I recently started rereading the very humorous Don Quixote by Miguel de Cervantes, the story of a crazed and impoverished Spanish noble who sets out with his much saner “squire” Sancho Panza in search of adventures to revive the chivalry of knighthood. Each of his adventures turns into a misadventure, probably the most famous of which being the run-in with the windmills. Don Quixote sees thirty or forty large windmills in the distance and declares to Sancho Panza that they are giants that he means to engage in “fierce and unequal combat.” Sancho tells him that they are windmills but Don Quixote responds by telling him that he is clearly not used to the business of adventures and that he should pray while he fights them. Don Quixote ends up seriously injured and unconvinced that he was defeated by windmills.
The irony of the story lies not only in the fact that Don Quixote is delusional but that he considers prayer to be a lesser alternative to his adventure. Anyone who has ever prayed seriously knows that prayer is a serious adventure. Don Quixote is engaged in a false combat with “giants” but the man at prayer is engaged in a real spiritual combat with the Enemy. Unlike Don Quixote, who swells with courage and “righteous” anger at windmills and leaves defeated, it is precisely when the person who prays has no consoling emotions or upward movements that he leaves victorious. It is these moments in prayer that can be the most important and the most triumphant.
When we do not experience the presence of God in prayer, or any of the consolations and uplifting emotions that can come along with His presence, we can be easily tempted to discouragement. We think that our prayer is useless, that God is not listening, that He has abandoned us, that we must be praying incorrectly, that we did something wrong, etc. In reality, going through periods of dryness in prayer is part of the ups and downs of the spiritual journey, just like it is in other areas of our lives.
C.S. Lewis says the closest thing to constancy we have in life is undulation. At a certain point in Don Quixote, Sancho asks his master what knights do for a certain boring, ordinary task and Don Quixote does not know how to respond because he has never read about it in his “histories” (books about chivalry that were popular at the time and were probably equivalent to low-grade romance novels today). The wandering, the sitting, the physical necessities, the waiting; these were not things of great adventure novels. They are the substance of everyday ordinary life, however. We all experience highs and lows, but the average is still the most common.
The same is true in the spiritual life. If the doing of dishes, the rocking the baby, the unclogging the drain, if all these things done with love are the most important, it follows then that the highs and lows of the spiritual life are not of the greatest value to God but rather our median, average, everyday, common prayer done with love; and especially when we do not feel like doing it. When we are able to offer an act of love to God in prayer when we do not feel like it, we are unable to receive any apparent benefit from it. Thus it comes from pure desire for the good of the other, which is an excellent definition of love.

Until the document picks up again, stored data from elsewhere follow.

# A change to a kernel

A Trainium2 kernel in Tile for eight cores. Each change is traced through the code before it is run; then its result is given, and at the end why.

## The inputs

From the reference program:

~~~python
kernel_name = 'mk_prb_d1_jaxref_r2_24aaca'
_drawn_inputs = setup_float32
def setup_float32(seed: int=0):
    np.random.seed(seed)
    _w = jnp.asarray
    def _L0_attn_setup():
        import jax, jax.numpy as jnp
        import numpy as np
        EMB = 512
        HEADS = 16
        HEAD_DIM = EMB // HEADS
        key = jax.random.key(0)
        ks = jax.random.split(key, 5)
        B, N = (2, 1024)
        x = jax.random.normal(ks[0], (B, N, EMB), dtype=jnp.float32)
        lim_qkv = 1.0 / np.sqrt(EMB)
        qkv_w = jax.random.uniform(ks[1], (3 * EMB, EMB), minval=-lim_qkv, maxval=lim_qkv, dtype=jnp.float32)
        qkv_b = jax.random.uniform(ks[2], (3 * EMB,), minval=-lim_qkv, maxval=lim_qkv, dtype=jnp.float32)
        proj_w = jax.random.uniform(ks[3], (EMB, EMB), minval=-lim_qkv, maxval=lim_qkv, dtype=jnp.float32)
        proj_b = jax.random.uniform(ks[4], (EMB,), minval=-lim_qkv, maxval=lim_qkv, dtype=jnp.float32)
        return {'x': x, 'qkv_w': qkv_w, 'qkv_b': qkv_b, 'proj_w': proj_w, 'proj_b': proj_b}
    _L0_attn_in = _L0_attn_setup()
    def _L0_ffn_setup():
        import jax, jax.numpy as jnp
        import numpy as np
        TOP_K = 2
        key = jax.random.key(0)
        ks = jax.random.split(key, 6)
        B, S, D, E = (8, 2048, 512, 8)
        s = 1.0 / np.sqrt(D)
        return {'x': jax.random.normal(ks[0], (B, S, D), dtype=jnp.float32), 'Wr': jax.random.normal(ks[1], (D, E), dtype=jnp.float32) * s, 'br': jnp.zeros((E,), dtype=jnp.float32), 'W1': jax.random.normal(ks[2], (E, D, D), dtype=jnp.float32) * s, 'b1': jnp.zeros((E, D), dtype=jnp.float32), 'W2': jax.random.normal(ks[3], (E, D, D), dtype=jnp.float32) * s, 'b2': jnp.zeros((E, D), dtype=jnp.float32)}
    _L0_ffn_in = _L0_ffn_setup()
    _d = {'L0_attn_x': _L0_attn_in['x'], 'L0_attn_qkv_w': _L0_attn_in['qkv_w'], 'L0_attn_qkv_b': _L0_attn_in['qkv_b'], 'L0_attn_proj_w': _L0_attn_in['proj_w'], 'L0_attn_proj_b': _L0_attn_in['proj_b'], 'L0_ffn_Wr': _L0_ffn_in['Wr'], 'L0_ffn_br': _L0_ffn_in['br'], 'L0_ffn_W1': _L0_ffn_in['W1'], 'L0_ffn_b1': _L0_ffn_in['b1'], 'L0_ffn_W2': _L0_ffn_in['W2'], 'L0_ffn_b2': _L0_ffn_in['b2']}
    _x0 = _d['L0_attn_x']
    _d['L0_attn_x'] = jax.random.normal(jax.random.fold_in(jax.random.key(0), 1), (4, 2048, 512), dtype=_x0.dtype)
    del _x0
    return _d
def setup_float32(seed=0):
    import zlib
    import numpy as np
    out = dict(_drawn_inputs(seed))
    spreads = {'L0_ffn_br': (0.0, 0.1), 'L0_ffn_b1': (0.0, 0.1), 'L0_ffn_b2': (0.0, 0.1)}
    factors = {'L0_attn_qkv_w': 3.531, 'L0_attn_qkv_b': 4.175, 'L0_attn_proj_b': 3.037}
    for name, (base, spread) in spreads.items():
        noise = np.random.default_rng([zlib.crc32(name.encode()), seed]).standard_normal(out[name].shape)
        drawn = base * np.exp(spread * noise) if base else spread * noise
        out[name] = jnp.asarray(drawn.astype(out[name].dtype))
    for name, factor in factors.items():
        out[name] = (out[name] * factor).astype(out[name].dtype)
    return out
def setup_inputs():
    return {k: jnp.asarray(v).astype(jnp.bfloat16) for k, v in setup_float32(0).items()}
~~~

Don Quixote, when he was about to enter into a particularly frightening and perilous adventure – something like the aversion we feel when our prayer is dry – would invoke his lady-love Dulcinea del Toboso. The memory of his love for her and the hope of making her proud would ennoble him to face the worst of enemies. The same can be true for us in our moments of aridity in prayer. When we do not swell with strong emotions in prayer, our acts of love are that much more heroic and precious. It means so much to us when someone does something that they do not feel like doing for love of us; how much more for God!

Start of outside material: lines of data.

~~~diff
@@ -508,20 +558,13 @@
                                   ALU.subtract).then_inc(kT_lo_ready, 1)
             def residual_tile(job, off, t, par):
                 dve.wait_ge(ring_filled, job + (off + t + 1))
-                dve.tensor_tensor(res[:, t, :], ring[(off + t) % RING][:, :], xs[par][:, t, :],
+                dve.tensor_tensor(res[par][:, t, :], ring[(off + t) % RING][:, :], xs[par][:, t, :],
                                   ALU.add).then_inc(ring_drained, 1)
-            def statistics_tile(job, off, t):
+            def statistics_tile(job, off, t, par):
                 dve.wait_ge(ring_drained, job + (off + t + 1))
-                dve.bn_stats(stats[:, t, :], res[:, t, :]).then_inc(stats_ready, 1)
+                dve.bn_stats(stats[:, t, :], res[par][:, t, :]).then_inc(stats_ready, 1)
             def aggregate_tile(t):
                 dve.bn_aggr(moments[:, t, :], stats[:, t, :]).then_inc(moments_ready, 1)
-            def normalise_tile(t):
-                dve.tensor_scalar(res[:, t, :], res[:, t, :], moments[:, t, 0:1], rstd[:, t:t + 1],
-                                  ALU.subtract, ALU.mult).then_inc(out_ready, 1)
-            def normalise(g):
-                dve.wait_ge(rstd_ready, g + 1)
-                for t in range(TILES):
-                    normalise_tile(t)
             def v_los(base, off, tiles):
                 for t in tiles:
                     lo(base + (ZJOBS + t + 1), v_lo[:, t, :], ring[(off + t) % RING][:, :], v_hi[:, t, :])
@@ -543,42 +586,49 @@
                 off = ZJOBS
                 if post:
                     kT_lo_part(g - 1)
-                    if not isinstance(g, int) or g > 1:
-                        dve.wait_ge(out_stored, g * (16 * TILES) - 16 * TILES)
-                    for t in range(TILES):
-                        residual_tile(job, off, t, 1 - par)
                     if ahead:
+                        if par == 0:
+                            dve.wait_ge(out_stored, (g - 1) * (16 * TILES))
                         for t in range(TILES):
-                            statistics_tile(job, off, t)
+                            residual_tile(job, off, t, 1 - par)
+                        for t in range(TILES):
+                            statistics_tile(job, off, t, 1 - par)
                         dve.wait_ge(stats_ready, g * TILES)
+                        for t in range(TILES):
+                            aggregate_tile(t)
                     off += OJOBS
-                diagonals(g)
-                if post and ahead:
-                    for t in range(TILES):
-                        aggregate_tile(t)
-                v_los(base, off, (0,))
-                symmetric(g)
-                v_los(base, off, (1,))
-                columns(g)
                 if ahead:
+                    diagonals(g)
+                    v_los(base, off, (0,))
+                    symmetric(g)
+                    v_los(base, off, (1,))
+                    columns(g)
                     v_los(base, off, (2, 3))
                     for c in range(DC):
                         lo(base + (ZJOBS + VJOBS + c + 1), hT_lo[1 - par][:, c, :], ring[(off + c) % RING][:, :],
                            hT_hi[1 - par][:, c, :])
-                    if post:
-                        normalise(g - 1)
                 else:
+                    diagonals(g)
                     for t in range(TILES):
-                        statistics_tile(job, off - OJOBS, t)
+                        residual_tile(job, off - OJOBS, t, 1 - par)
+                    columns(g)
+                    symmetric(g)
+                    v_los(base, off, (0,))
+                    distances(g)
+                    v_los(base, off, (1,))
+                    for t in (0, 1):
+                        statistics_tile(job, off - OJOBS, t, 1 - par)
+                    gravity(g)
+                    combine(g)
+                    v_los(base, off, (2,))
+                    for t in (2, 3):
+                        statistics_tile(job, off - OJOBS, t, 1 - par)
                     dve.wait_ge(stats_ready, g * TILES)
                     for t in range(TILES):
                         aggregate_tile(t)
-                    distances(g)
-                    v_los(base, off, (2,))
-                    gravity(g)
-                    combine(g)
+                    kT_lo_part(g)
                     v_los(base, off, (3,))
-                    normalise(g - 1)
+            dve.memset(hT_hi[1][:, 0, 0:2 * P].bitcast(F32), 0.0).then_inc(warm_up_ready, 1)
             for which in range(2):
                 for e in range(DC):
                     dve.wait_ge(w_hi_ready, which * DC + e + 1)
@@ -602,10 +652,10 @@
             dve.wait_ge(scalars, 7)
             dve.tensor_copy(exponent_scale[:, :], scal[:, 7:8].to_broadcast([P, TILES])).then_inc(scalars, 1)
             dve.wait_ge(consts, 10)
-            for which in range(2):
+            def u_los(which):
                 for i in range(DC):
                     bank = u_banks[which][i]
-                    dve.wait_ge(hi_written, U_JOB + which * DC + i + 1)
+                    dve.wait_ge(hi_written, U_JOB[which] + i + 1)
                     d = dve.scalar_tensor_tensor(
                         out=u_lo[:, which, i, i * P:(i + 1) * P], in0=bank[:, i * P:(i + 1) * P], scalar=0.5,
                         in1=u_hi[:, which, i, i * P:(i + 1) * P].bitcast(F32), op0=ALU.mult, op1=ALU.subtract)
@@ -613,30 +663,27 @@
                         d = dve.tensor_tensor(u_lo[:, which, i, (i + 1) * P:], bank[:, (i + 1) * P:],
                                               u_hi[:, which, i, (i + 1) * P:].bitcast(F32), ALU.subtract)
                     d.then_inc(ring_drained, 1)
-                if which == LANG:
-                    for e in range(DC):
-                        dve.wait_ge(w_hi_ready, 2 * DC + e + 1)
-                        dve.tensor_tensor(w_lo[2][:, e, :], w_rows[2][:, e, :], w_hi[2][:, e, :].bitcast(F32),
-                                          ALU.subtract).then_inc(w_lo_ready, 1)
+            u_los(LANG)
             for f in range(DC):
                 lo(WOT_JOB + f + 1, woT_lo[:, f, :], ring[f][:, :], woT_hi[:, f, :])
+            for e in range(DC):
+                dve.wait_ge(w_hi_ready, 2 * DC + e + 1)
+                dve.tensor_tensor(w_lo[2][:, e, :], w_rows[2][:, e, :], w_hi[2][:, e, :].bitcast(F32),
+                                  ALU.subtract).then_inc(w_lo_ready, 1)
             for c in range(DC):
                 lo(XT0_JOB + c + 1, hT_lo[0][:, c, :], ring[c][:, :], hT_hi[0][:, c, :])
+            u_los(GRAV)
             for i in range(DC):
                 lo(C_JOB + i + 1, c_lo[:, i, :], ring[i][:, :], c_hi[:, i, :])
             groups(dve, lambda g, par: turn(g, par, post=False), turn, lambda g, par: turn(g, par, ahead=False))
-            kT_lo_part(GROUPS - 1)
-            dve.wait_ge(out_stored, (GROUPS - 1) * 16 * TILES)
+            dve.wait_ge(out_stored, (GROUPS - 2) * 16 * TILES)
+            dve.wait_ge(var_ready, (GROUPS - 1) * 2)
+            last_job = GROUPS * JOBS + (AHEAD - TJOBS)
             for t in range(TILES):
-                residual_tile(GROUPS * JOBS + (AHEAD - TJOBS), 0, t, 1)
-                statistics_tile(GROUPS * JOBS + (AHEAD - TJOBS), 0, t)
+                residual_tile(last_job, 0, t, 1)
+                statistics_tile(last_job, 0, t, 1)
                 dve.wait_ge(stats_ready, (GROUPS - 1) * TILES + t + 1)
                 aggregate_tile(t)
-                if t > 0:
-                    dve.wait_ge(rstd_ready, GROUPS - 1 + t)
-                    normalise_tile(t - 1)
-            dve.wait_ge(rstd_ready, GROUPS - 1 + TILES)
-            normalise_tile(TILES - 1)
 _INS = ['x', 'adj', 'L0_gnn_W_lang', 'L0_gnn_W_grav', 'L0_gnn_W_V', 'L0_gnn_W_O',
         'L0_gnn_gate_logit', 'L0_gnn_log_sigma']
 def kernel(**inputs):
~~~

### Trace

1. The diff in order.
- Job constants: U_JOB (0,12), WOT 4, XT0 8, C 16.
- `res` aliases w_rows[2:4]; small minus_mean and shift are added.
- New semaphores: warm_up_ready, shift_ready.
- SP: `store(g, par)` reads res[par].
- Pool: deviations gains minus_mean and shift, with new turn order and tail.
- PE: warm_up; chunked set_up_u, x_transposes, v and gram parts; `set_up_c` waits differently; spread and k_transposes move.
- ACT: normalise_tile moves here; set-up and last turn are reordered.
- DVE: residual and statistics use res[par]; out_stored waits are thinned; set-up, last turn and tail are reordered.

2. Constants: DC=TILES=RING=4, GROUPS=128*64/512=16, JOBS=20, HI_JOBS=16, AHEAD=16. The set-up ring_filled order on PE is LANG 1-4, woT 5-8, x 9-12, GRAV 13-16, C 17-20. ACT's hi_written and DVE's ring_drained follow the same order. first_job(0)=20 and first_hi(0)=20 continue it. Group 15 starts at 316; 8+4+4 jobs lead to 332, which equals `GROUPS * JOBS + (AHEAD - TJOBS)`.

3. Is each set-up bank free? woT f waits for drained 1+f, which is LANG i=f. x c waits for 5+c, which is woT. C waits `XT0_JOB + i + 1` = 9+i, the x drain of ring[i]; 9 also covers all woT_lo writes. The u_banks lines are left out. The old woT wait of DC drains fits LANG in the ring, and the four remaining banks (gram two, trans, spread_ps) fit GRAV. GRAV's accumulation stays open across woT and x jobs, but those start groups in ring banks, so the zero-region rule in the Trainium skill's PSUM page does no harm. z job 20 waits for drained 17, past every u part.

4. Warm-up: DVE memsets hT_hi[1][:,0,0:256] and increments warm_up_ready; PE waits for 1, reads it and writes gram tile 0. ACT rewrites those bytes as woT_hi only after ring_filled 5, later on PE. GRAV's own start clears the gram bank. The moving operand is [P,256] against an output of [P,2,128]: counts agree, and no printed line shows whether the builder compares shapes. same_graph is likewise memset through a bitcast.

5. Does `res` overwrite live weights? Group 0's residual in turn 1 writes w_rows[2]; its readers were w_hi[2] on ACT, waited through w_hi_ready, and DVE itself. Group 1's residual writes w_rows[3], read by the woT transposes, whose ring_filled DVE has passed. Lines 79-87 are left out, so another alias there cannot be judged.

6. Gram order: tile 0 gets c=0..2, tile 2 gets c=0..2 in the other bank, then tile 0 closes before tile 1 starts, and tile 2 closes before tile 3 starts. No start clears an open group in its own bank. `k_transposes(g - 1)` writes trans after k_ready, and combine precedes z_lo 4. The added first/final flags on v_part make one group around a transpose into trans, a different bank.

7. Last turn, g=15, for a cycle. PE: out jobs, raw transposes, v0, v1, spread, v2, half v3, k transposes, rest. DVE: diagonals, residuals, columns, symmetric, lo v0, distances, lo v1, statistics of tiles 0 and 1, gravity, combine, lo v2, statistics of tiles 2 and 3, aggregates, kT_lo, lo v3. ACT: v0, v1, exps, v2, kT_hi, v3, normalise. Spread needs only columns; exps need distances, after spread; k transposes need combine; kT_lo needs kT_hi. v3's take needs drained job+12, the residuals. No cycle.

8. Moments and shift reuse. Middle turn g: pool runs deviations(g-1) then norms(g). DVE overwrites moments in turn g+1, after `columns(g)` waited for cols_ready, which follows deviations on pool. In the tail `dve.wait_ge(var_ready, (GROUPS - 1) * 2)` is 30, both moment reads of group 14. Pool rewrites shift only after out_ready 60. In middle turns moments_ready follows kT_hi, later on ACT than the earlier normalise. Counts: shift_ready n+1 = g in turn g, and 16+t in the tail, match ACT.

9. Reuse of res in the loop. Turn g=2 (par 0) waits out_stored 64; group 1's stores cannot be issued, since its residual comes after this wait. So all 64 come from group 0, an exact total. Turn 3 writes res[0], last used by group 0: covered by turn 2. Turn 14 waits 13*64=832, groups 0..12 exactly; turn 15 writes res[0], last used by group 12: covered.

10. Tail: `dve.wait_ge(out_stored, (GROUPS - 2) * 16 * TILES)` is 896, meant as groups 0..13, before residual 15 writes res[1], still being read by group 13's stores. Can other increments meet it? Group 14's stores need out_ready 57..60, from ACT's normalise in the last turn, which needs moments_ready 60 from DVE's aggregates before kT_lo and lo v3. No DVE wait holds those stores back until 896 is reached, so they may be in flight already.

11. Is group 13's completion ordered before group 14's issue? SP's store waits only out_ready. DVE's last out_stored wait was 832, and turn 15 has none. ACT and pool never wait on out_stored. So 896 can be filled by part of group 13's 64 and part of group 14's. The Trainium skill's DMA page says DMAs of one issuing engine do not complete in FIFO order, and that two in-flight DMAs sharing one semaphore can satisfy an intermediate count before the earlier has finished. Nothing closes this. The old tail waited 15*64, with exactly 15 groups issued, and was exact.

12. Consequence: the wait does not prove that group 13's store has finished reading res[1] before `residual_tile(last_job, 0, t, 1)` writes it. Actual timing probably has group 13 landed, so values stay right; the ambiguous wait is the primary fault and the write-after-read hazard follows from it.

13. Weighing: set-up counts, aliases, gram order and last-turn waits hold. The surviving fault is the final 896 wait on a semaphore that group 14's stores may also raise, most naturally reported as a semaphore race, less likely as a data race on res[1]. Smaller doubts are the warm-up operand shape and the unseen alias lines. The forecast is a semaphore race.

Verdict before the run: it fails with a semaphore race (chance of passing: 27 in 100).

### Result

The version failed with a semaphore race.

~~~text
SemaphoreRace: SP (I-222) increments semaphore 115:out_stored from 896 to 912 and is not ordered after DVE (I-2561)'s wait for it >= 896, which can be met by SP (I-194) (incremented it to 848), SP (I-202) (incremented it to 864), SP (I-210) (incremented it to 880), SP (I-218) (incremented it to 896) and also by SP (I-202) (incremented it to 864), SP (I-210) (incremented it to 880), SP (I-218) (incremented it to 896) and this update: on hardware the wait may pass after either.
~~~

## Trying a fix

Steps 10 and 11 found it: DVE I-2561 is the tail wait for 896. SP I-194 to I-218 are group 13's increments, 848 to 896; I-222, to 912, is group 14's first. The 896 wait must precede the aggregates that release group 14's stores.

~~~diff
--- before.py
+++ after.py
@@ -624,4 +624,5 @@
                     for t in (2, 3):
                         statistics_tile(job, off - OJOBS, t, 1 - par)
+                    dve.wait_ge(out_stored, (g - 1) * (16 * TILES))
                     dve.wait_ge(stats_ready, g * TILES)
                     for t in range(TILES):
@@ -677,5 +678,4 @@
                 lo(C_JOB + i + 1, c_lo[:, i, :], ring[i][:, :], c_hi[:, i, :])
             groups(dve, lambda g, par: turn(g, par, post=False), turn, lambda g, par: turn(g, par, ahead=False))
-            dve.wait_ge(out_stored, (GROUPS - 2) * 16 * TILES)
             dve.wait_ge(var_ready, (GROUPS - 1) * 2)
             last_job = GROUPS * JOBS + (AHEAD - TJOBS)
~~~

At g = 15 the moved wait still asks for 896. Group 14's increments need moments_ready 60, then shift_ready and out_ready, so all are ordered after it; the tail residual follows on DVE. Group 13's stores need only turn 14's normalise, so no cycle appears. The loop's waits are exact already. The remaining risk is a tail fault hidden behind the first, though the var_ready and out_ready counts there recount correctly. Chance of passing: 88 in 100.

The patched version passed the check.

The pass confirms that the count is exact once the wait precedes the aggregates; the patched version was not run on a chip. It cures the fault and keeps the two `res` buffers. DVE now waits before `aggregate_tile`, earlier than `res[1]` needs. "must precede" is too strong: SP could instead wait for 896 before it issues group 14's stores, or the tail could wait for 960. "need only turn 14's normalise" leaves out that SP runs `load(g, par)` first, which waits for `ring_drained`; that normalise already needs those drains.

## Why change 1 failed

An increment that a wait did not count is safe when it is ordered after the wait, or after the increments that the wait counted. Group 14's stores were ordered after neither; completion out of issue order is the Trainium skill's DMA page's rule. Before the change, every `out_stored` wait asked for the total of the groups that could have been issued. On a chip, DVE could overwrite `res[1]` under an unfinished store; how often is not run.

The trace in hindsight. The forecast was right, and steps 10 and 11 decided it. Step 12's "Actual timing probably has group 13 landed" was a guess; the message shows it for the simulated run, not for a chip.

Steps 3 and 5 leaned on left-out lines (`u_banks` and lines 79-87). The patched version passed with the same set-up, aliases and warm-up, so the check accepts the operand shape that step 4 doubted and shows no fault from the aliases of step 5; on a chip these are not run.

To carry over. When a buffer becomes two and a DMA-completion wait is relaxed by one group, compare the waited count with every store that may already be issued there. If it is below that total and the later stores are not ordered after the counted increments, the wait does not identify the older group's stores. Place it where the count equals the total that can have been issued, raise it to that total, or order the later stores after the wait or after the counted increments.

Don Quixote is a great and fun book to read, but it does not inspire to greatness. The lives of the saints, these are the true adventure stories. The man who held a door for 20 years, the wife who raised up daughters who became nuns, the scholar turned martyr, the fisherman turned pope: each of these people blew their nose, dried their tears, rested in exhaustion, laughed at jokes, and loved deeply. That is why their stories are adventures. So, unlike Don Quixote who mistook ordinary things for extraordinary things, the saints took ordinary things and made them extraordinary by their love. When we do not feel God, we pray and we love anyway – and that makes life an adventure worth pursuing.
Resolution
Make an act of love to God the next time you feel aversion to prayer:
“O Lord God, I love you above all things and I love my neighbor for your sake because you are the highest, infinite and perfect good, worthy of all my love. In this love I intend to live and die. Amen.”